This lesson focuses on the BEA's "second estimate" of real GDP released on August 27, 2010, for the second quarter (April, May and June) of 2010. Understanding the level and rate of growth of the economy's output (GDP) helps to better understand growth, employment trends, the health of the business sector, and consumer well-being.
GDP data is announced three times for each fiscal quarter. For Q2 2010, the first estimate is made in July, the second estimate is made in August, and the third (final) estimate for Q2 is made in September.
GDP data reports lag the reporting period - fiscal quarter. The current estimate is for Q2 (April-June, 2010). Each of the three estimates for a quarter will be based on more complete and comprehensive data, and may modify the growth rate reported previously.
Current Key Economic Indicators
- Inflation: On a seasonally adjusted basis, the CPI-U increased 0.3 percent in July after falling 0.1 percent in June. The index for all items less food and energy increased 0.1 percent in July after increasing 0.2 percent in June. (August 13, 2010)
- Employment and Unemployment: Total non-farm payroll employment declined by 131,000 in July, and the unemployment rate was unchanged at 9.5 percent. Federal government employment fell, as 143,000 temporary workers hired for the decennial census completed their work. Private-sector payroll employment edged up by 71,000. (August 6, 2010)
- Real GDP: U.S. real gross domestic product increased at an annual rate of 1.6 percent in the second quarter of 2010, that is, from the first quarter to the second quarter), according to the "second" estimate released by the Bureau of Economic Analysis. In the first quarter, real GDP increased 3.7 percent. August 27, 2010)

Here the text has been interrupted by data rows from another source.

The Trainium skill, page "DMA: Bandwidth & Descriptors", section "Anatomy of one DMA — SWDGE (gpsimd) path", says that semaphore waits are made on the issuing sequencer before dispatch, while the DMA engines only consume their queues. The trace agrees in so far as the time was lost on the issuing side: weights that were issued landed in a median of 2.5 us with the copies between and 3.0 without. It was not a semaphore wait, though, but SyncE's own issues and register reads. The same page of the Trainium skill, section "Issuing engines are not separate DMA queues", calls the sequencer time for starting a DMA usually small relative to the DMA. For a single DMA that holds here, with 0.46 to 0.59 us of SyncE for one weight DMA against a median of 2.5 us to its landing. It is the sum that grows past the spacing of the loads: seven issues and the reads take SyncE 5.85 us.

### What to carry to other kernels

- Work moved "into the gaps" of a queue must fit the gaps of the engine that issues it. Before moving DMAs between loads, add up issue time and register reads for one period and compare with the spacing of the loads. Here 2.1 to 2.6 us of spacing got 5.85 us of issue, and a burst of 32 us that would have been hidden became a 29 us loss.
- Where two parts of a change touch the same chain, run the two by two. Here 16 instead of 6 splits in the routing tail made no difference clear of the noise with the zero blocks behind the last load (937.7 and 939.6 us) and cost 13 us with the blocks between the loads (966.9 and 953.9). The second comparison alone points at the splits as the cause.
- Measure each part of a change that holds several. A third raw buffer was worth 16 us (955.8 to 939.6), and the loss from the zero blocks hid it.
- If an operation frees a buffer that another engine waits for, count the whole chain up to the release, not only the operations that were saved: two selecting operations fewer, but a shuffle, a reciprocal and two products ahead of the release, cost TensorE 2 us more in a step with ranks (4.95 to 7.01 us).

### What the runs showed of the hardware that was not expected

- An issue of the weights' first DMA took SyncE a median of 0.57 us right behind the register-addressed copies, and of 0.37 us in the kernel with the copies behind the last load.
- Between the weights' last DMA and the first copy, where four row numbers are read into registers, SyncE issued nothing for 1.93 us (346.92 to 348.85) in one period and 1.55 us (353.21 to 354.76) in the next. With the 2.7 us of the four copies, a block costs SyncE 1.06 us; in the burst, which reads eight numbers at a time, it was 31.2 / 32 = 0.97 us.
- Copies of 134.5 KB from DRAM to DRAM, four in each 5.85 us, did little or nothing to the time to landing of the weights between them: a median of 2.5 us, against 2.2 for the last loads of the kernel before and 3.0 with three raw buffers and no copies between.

- Federal Reserve Monetary Policy: The Committee (FOMC) will maintain the target range for the federal funds rate at 0 to 1/4 percent and continues to anticipate that economic conditions, including low rates of resource utilization, subdued inflation trends, and stable inflation expectations, are likely to warrant exceptionally low levels of the federal funds rate for an extended period. (August 10, 2010)
- Determine the current and historical growth of U.S. real gross domestic product.

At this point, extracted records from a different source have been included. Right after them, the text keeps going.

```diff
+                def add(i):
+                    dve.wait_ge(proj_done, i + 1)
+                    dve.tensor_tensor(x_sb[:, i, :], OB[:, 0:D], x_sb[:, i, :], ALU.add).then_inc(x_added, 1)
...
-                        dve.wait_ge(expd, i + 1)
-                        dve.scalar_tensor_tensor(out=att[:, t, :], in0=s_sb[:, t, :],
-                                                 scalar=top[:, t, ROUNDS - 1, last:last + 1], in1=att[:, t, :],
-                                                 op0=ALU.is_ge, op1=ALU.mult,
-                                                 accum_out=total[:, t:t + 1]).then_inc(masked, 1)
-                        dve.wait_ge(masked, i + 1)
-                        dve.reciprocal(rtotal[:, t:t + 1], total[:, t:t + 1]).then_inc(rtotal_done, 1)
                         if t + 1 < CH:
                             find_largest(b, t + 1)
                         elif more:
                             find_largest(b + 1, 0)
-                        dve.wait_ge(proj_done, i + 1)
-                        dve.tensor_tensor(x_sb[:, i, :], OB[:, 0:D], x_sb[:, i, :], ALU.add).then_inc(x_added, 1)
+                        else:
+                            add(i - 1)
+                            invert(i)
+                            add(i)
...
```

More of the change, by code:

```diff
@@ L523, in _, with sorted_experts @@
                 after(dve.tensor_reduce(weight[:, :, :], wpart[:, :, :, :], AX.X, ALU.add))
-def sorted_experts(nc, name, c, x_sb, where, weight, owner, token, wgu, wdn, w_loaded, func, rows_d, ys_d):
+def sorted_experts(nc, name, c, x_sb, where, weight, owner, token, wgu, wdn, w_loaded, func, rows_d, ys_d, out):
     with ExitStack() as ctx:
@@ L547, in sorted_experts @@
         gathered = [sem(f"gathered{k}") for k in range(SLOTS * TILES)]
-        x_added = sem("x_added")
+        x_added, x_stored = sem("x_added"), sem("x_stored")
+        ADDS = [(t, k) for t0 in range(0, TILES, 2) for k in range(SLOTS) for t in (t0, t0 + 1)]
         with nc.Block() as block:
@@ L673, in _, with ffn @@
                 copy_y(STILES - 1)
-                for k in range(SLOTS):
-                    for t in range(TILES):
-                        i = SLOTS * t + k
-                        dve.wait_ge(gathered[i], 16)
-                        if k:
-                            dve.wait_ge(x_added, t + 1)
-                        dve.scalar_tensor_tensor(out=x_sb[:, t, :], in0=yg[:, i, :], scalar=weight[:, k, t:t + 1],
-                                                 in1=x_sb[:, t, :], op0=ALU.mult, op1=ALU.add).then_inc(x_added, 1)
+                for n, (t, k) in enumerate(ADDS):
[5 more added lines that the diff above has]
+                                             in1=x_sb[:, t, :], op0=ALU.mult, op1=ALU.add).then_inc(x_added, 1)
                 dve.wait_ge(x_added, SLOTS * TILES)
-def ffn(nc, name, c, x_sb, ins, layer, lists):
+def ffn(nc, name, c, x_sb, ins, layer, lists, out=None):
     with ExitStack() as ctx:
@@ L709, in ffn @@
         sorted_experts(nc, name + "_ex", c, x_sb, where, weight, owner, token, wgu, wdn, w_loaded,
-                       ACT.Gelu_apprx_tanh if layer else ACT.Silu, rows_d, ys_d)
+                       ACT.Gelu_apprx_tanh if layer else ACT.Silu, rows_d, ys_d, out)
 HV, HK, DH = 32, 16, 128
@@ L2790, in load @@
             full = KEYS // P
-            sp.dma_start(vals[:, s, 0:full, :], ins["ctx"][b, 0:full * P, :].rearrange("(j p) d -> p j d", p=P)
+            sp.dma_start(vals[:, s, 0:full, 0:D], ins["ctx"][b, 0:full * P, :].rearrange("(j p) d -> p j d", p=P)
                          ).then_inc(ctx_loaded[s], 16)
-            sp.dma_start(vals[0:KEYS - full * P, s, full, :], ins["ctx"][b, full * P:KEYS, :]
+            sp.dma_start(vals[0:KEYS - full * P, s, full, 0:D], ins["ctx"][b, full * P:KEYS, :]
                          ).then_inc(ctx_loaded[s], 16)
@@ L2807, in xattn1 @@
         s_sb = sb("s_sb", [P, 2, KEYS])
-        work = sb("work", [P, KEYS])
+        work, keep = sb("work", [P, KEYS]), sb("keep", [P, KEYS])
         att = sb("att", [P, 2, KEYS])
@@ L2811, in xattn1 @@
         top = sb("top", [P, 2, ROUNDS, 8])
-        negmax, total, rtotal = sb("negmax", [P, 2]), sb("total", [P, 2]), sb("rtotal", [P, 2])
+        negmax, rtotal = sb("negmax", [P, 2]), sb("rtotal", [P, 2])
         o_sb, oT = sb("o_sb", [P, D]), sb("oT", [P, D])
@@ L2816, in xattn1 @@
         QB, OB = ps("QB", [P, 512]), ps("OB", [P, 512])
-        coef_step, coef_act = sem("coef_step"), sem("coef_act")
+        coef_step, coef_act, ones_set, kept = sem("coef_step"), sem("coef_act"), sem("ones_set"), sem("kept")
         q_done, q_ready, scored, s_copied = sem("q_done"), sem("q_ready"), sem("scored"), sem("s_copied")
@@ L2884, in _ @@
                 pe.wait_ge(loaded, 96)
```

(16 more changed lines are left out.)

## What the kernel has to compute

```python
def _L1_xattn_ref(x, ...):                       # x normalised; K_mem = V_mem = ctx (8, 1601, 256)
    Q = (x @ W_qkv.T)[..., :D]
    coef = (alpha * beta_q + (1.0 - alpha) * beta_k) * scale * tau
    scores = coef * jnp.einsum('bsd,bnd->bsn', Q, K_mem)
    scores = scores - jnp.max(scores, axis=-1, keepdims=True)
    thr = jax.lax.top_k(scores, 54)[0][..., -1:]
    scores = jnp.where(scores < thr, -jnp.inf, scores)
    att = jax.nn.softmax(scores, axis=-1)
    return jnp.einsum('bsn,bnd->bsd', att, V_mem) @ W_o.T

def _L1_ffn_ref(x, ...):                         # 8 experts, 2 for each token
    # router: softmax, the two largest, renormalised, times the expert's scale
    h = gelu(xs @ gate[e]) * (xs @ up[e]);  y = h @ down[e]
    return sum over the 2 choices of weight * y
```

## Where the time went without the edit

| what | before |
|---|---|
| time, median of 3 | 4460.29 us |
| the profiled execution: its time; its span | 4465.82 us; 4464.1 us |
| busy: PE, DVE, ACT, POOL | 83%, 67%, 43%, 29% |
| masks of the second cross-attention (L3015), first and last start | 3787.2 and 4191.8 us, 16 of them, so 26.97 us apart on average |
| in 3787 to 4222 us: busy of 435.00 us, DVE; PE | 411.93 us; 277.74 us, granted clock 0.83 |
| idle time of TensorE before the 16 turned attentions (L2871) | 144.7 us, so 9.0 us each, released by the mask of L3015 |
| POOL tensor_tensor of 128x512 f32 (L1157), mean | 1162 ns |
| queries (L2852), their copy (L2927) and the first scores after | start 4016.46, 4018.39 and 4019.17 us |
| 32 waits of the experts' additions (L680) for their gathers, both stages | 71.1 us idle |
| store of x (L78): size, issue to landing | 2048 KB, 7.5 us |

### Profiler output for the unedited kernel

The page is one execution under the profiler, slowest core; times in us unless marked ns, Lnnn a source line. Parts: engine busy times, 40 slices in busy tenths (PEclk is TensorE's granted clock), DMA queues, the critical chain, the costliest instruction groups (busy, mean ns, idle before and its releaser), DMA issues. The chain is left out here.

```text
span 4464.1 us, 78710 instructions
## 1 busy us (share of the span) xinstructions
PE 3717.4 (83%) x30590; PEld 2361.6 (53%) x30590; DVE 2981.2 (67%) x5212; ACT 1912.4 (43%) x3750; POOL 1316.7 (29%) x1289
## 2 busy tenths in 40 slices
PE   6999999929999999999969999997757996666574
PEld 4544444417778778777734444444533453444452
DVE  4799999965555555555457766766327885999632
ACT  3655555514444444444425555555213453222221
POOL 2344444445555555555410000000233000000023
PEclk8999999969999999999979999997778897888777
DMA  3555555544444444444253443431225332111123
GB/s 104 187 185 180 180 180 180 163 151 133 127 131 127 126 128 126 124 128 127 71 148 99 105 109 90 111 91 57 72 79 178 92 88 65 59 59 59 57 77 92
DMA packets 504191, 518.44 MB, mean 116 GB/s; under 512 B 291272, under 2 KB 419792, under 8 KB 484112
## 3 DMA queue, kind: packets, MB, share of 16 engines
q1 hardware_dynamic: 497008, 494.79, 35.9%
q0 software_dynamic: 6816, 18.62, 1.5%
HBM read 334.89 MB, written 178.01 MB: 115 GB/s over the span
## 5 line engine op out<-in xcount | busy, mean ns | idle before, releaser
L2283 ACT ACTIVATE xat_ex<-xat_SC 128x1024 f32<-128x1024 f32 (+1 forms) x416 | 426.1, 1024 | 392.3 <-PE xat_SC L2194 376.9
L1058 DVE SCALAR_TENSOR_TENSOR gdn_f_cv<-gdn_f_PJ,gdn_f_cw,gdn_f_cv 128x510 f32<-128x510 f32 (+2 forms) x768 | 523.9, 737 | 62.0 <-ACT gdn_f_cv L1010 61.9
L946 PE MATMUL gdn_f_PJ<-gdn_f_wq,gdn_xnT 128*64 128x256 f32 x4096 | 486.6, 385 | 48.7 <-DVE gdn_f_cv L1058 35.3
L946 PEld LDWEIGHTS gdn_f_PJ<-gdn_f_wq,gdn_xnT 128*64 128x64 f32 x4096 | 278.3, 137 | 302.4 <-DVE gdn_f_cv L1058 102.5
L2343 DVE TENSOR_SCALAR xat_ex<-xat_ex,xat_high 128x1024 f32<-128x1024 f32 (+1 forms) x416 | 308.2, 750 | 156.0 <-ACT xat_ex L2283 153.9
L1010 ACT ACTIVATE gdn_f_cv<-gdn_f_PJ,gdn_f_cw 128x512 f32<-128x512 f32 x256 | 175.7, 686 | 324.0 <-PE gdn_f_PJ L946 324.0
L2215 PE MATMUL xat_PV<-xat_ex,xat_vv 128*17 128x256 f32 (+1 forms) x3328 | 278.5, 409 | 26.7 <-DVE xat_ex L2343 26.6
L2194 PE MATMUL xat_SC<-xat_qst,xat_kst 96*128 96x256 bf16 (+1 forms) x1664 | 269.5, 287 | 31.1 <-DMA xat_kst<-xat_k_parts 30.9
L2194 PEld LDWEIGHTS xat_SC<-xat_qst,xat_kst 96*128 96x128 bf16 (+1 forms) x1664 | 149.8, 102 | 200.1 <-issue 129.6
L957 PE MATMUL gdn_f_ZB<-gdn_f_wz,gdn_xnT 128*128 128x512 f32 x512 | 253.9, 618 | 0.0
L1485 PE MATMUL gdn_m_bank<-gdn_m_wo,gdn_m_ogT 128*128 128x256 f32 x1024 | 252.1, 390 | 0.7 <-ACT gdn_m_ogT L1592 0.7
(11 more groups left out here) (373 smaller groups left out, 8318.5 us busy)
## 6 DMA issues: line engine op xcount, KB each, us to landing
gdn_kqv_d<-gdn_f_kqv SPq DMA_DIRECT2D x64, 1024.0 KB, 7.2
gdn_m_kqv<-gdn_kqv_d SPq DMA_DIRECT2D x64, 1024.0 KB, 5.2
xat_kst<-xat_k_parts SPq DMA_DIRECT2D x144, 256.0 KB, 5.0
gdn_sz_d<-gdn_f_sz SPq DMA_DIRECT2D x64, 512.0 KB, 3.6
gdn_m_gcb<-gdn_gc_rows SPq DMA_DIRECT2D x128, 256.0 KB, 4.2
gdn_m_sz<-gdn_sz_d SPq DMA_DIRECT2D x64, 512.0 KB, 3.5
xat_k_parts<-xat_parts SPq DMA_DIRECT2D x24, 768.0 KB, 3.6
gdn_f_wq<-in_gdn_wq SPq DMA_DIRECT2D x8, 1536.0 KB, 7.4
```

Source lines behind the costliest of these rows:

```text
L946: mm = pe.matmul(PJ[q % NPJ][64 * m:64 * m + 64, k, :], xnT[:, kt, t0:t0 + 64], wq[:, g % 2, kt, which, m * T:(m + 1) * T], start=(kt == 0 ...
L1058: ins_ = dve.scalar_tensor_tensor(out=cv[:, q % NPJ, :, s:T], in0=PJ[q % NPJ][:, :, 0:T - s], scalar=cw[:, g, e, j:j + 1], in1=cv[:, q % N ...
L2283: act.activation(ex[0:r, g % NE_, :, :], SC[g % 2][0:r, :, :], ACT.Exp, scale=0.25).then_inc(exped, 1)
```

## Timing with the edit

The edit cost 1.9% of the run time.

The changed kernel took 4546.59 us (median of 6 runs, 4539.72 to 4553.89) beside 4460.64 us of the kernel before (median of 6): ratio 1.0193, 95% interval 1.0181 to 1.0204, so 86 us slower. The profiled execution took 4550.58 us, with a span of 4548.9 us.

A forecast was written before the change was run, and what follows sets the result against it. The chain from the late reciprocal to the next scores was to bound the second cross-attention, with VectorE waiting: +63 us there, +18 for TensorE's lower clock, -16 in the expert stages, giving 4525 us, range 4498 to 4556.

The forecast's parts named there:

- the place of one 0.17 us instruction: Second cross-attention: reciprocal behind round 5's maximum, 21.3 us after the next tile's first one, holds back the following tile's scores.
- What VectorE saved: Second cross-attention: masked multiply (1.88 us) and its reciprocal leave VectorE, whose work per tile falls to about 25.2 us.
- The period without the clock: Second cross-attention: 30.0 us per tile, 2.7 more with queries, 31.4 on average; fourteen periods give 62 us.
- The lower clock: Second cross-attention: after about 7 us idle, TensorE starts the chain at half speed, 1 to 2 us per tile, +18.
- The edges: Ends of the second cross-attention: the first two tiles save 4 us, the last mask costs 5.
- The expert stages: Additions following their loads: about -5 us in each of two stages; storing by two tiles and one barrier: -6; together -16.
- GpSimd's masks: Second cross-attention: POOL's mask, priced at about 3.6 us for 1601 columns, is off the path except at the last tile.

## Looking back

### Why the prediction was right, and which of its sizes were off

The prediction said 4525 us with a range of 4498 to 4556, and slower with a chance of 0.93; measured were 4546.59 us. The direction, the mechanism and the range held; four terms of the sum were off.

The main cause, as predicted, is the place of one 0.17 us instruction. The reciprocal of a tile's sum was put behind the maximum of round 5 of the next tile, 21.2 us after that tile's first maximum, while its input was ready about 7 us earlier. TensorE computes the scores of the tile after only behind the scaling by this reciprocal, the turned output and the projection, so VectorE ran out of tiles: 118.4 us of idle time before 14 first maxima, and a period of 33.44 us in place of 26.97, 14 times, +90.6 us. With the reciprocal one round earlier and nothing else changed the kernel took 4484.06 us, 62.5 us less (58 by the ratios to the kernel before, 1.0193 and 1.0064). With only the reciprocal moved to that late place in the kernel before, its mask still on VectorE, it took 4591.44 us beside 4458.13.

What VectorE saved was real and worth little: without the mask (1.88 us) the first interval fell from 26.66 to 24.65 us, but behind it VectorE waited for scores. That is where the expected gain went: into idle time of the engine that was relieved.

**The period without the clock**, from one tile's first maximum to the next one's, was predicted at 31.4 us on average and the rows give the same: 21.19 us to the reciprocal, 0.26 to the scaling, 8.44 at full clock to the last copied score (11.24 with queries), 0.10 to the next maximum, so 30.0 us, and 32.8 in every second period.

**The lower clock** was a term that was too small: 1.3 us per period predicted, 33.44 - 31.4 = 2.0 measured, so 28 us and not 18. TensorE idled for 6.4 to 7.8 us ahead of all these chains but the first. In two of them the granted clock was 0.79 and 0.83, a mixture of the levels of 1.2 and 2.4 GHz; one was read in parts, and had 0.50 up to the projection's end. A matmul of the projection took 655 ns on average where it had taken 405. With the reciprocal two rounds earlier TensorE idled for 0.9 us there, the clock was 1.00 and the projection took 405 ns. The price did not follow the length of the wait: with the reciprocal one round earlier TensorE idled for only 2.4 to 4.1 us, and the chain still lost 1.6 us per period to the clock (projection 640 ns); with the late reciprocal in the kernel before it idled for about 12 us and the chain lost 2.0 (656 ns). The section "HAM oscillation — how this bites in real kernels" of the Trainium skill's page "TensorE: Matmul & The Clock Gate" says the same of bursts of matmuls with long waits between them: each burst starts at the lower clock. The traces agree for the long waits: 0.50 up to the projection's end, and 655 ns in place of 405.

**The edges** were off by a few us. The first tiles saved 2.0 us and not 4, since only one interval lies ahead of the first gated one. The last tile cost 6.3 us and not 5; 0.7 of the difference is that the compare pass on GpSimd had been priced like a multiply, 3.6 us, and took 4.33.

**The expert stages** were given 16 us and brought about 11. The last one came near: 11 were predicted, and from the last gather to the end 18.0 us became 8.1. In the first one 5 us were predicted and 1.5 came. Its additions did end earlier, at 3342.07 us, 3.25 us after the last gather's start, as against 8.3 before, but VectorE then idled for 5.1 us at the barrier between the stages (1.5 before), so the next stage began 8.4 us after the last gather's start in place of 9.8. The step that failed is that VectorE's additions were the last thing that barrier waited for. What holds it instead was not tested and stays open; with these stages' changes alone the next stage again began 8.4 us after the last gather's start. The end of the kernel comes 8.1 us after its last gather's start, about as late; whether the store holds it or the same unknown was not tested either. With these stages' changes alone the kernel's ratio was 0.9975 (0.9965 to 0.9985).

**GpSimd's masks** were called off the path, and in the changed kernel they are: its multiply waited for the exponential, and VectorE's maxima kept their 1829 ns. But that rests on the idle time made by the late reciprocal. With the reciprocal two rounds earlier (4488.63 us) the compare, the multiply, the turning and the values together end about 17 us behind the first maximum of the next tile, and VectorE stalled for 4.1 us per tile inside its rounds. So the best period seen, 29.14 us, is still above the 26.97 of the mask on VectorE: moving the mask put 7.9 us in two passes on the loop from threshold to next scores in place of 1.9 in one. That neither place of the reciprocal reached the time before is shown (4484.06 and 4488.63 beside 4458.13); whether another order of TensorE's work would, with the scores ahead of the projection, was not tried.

- Identify the components of the measurement of the nation's gross domestic product.
- Assess the relationship of real GDP data, the indexes of economic indicators, and business cycles.

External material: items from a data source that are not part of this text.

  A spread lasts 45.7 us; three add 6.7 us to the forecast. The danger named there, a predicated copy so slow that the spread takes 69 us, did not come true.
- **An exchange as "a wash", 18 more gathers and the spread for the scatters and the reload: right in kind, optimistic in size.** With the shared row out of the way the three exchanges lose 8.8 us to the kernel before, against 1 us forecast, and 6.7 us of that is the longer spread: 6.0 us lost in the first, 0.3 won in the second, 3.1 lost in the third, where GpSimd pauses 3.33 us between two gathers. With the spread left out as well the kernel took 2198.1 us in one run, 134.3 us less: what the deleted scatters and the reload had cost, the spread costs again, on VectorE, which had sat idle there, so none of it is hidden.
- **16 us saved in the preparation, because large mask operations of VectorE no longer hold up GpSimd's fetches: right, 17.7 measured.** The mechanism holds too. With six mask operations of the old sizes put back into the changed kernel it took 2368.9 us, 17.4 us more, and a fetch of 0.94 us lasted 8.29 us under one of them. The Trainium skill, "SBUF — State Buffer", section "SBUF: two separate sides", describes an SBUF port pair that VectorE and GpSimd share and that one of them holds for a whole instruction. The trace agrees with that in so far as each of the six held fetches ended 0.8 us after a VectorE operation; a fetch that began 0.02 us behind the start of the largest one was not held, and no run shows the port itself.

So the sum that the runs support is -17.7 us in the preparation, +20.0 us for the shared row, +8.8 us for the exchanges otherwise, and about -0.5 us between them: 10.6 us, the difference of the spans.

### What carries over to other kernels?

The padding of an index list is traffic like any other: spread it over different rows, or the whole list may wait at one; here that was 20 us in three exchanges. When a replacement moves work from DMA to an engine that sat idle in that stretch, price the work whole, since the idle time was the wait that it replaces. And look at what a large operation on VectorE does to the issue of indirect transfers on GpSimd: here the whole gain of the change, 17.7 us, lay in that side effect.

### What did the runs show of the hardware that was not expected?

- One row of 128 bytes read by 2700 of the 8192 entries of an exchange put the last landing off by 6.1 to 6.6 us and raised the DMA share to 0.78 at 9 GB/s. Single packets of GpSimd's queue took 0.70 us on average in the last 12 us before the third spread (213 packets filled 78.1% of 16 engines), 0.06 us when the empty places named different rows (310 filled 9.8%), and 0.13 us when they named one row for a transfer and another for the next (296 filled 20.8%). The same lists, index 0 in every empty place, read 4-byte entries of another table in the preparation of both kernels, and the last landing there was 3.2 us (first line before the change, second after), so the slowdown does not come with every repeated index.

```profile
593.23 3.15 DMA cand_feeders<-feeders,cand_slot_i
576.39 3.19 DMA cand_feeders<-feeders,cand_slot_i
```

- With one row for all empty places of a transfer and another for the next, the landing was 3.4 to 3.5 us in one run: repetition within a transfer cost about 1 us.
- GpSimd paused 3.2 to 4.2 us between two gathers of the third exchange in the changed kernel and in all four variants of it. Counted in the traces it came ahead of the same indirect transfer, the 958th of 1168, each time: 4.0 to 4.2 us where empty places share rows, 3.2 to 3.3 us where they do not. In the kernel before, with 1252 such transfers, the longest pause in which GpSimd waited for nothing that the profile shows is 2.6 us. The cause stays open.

- Speculate about the nature and impact of current economic conditions on consumers and producers, and implications for the future.
First, What are GDP and Real GDP?
Simply put, gross domestic product (GDP) measures "the value of final goods and services produced in the United States in a given period of time."
Real GDP, also in simple terms, is GDP adjusted for the effect of a change in the price level - thus, a measure of "real" growth without inflation.
While GDP is considered an indicator of economic progress, it is not necessarily a measure of well-being or quality of life, because it does not account such factors as income distribution, rates of poverty, crime, or literacy. GDP measures the nation's output of goods and services - and is generally related to levels of employment, and income.
[NOTE: A more detailed definition of GDP and its components can be found later in this lesson.]
Bureau of Economics Analysis: Gross Domestic Product: Second Quarter 2010 (Second Estimate)
Announcement date: August 27, 2010
"Real gross domestic product -- the output of goods and services produced by labor and property located in the United States -- increased at an annual rate of 1.6 percent in the second quarter of 2010, that is, from the first quarter to the second quarter), according to the "second" estimate released by the Bureau of Economic Analysis. In the first quarter, real GDP increased 3.7 percent."
The August 27 real GDP announcement was the second of three BEA estimates of GDP for the second quarter (Q2) of 2010. Each announcement is based on additional or more complete data than the prior estimate. The BEA reported, "The GDP estimates released today are based on more complete source data than were available for the "advance" estimate issued last month (July). In the advance estimate, the increase in real GDP was 2.4 percent." The US growth rate was, according to the August 27 estimate, less than the previous estimate. The U.S. economy grew more slowly than previously thought.
Discussion Question: Is it helpful for the BEA to make three announcements of the GDP growth of a quarter?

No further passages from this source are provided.